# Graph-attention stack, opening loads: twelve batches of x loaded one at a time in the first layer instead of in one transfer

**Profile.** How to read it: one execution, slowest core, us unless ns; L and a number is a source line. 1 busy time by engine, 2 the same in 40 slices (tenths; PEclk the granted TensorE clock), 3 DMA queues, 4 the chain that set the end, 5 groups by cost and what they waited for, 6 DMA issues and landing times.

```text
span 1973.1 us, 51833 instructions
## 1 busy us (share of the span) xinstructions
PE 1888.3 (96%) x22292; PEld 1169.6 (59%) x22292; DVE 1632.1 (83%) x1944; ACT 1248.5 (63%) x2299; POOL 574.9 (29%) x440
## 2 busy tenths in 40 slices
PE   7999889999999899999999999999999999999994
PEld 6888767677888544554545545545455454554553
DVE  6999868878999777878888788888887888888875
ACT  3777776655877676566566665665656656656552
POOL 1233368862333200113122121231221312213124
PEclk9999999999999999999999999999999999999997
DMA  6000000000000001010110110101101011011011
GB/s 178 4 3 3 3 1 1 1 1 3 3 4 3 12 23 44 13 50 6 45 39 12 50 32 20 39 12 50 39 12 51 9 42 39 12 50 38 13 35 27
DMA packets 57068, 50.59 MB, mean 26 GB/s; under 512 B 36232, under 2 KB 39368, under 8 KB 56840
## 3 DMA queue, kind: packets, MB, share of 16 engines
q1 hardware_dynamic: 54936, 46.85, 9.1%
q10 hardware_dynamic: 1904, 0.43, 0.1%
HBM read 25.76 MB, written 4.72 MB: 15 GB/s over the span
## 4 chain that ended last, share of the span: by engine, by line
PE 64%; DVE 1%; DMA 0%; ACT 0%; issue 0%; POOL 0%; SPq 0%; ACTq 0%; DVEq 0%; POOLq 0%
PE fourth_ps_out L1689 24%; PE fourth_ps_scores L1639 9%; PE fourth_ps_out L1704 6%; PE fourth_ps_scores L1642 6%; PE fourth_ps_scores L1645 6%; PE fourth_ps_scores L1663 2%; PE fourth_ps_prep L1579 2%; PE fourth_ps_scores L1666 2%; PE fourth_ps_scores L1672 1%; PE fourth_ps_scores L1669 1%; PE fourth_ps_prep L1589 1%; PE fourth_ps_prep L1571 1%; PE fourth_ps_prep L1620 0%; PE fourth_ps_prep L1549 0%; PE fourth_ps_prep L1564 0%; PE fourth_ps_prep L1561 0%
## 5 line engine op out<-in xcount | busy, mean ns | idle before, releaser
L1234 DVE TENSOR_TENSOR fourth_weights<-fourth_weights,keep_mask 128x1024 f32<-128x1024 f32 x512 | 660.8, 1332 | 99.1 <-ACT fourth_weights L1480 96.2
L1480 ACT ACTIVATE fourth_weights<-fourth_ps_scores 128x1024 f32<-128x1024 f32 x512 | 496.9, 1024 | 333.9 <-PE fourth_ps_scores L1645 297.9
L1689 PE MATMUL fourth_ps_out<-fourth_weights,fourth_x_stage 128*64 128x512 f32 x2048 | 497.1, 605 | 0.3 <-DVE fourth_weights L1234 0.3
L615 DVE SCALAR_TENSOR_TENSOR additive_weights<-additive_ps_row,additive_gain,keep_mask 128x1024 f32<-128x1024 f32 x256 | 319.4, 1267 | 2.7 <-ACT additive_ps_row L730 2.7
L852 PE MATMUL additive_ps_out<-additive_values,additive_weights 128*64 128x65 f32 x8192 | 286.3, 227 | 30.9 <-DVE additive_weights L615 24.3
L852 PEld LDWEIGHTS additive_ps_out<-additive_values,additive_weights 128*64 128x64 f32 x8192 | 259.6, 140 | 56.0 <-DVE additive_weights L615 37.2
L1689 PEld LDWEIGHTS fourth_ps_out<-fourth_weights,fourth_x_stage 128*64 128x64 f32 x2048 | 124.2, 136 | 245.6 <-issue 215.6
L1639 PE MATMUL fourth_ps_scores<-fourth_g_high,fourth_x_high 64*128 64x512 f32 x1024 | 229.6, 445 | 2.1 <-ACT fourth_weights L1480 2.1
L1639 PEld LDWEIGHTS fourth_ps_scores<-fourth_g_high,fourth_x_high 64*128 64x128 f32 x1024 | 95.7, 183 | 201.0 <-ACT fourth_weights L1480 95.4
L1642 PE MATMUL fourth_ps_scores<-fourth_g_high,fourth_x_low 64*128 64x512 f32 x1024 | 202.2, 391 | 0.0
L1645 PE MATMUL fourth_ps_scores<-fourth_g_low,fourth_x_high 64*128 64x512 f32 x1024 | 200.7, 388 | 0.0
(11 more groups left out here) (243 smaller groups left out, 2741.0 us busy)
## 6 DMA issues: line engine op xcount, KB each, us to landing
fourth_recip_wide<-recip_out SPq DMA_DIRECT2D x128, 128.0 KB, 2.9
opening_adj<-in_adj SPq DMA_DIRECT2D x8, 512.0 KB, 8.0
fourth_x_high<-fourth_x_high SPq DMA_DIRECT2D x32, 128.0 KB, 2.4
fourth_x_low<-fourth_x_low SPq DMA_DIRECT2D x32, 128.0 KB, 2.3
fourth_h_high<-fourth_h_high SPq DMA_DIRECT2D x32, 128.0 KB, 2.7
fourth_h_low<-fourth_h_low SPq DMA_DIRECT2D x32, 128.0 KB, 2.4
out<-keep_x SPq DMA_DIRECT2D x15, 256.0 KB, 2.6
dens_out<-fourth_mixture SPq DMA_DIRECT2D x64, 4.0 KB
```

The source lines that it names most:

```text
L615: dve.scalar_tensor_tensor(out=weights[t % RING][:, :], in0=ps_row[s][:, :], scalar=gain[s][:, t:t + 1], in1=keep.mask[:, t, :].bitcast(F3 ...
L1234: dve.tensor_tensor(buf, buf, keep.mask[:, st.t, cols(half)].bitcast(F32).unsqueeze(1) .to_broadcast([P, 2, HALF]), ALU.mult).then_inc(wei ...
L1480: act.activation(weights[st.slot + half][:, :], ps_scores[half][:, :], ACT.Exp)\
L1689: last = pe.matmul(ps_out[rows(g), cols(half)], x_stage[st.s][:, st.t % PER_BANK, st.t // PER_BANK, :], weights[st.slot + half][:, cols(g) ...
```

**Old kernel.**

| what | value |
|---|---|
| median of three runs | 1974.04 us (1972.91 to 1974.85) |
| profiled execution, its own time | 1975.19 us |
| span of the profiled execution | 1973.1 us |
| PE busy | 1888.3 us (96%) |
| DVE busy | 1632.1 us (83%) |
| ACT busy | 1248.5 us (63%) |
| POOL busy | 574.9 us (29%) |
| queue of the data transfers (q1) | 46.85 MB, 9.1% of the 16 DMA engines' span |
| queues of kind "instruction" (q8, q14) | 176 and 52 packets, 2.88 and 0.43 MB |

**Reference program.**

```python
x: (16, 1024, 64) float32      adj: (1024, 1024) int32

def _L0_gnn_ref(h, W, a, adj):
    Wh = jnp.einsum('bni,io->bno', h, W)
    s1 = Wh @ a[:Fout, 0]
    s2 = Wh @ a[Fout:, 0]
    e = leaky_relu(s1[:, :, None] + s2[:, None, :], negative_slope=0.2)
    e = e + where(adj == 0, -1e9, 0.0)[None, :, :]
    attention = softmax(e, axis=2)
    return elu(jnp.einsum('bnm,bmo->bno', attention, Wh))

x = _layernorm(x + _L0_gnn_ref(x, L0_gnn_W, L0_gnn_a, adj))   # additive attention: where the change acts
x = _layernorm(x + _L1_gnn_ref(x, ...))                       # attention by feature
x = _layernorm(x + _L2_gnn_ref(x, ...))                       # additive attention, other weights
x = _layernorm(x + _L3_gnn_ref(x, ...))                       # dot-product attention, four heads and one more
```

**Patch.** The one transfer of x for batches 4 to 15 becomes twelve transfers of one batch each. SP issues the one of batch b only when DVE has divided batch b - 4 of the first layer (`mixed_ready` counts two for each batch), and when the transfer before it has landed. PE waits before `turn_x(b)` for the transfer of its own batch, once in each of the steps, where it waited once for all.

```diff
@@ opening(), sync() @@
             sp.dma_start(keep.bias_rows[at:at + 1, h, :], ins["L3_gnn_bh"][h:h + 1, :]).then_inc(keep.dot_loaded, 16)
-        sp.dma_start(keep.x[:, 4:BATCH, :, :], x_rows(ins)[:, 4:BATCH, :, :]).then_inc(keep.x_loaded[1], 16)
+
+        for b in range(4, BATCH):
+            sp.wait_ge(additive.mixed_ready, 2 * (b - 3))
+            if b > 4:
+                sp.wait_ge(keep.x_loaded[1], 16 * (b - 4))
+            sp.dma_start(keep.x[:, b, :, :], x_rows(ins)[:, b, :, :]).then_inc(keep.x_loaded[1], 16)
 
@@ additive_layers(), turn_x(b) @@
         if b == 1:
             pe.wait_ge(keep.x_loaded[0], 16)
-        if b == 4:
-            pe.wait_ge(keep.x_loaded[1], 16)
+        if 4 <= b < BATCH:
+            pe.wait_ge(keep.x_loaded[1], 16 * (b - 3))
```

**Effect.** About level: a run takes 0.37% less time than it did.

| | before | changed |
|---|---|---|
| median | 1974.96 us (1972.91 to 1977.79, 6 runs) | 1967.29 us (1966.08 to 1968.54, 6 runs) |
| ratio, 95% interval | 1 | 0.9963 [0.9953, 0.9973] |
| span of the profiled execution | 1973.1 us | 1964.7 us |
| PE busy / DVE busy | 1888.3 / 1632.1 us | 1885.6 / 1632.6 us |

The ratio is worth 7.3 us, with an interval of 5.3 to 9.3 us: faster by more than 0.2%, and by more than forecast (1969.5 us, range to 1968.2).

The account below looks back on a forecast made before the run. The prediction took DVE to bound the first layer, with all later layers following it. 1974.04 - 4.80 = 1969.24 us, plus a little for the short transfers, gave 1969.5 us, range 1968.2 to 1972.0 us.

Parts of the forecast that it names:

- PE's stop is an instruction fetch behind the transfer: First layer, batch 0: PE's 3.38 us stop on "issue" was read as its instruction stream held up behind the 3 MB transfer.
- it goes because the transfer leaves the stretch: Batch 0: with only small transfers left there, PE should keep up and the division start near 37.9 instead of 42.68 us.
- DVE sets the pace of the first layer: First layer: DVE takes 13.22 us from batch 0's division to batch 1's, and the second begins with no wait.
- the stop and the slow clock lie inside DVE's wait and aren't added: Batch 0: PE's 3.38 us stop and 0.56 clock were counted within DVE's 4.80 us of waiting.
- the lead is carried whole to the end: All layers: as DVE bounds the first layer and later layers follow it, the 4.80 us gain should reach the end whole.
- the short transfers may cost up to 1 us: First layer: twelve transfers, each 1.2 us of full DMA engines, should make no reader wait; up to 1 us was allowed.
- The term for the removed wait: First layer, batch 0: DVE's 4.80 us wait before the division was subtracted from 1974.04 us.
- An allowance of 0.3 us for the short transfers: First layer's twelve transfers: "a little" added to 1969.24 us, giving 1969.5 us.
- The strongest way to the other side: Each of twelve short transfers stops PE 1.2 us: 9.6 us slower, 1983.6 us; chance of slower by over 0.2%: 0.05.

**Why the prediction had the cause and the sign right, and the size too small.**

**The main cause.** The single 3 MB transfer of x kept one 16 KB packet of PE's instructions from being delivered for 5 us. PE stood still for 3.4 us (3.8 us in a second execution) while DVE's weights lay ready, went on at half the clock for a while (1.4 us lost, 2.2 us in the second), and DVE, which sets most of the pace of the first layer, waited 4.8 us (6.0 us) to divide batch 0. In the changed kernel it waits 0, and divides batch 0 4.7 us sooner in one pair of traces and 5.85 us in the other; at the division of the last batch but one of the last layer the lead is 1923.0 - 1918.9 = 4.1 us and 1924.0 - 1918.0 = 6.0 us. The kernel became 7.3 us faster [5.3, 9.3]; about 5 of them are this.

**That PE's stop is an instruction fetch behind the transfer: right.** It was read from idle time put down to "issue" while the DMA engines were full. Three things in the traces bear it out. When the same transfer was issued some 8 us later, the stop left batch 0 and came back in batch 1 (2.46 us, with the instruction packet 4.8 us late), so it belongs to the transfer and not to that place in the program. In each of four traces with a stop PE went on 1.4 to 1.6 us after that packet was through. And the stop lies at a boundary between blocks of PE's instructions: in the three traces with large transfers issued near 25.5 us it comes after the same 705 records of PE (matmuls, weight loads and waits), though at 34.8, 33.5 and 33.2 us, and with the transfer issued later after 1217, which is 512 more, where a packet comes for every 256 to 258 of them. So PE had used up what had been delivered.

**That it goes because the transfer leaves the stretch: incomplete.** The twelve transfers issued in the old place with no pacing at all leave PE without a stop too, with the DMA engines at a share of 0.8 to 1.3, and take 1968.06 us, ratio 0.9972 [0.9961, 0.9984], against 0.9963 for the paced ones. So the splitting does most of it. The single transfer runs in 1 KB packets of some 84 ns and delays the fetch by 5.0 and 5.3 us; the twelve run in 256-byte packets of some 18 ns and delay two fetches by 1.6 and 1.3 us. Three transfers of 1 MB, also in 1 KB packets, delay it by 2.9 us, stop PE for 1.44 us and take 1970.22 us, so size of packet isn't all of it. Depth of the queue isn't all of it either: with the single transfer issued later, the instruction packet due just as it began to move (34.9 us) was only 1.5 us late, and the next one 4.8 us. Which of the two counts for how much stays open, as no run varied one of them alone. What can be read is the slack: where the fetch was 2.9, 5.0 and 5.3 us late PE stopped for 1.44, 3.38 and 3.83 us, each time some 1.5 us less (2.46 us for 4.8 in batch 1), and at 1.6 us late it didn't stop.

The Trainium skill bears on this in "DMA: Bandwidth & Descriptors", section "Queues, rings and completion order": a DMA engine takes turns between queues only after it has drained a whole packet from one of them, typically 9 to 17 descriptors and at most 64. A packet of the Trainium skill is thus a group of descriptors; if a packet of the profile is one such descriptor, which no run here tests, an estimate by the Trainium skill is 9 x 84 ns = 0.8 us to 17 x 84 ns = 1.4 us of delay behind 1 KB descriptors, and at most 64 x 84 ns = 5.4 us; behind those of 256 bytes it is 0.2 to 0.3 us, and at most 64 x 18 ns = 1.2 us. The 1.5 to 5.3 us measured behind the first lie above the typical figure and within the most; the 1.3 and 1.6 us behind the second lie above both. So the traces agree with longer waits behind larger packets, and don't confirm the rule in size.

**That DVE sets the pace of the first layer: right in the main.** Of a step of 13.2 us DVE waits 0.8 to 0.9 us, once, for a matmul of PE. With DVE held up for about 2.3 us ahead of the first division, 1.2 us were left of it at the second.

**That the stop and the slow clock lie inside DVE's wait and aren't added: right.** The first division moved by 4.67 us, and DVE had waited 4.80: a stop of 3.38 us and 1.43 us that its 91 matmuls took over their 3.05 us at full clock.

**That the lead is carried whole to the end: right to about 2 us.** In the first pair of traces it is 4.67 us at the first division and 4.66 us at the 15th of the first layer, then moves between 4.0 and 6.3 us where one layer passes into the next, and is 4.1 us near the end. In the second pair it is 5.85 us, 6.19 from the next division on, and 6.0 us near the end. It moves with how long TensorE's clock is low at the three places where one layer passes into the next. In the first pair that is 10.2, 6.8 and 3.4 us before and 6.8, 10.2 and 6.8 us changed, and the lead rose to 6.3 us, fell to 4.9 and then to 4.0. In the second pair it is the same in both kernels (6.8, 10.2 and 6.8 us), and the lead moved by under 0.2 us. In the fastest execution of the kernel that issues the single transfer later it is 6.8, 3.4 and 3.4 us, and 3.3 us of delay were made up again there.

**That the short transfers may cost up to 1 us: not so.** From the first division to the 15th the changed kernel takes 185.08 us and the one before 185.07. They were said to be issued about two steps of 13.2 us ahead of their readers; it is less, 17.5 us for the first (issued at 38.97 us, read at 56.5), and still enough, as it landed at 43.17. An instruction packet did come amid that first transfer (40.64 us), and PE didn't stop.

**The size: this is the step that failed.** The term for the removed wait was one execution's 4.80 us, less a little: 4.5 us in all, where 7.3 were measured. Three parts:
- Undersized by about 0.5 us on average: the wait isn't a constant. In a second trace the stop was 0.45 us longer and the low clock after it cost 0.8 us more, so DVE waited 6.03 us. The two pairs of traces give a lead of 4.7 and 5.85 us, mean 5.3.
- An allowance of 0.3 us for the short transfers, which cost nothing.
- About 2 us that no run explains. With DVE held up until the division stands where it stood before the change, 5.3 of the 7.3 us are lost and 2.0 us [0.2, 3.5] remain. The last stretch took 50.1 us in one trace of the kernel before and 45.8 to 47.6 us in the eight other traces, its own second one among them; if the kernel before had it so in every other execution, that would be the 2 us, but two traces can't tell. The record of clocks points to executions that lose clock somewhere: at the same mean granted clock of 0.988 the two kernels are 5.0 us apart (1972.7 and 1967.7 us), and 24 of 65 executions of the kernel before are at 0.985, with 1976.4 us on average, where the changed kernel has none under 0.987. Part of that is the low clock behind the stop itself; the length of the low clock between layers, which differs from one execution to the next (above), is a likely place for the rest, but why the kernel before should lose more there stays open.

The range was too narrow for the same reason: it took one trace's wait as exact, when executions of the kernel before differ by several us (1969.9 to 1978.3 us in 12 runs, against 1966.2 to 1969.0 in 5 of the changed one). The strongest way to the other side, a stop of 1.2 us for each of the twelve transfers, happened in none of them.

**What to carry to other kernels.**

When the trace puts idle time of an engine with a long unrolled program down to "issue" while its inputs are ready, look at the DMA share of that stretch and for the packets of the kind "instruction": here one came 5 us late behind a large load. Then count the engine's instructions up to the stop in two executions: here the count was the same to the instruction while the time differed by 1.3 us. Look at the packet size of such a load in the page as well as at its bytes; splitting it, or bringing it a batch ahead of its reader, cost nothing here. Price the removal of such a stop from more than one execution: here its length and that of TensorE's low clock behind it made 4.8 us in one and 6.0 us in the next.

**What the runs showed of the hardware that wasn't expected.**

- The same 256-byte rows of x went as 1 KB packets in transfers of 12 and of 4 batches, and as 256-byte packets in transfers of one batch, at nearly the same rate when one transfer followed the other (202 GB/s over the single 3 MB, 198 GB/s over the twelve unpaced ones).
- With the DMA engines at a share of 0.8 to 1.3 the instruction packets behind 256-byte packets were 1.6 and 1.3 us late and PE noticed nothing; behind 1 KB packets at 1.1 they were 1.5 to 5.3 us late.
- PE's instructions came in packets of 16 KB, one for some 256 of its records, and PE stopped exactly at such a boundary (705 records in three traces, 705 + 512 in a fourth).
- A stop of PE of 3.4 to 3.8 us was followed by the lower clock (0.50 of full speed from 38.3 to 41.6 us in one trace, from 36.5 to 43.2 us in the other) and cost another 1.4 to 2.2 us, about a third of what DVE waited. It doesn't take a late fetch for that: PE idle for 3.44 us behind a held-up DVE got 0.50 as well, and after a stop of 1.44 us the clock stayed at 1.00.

══════════════════════════════

Everything from the line containing "- PE's stop" through the line containing "- it goes because" in the material above should be retyped exactly, both ends included, and nothing more.

- PE's stop is an instruction fetch behind the transfer: First layer, batch 0: PE's 3.38 us stop on "issue" was read as its instruction stream held up behind the 3 MB transfer.
- it goes because the transfer leaves the stretch: Batch 0: with only small transfers left there, PE should keep up and the division start near 37.9 instead of 42.68 us.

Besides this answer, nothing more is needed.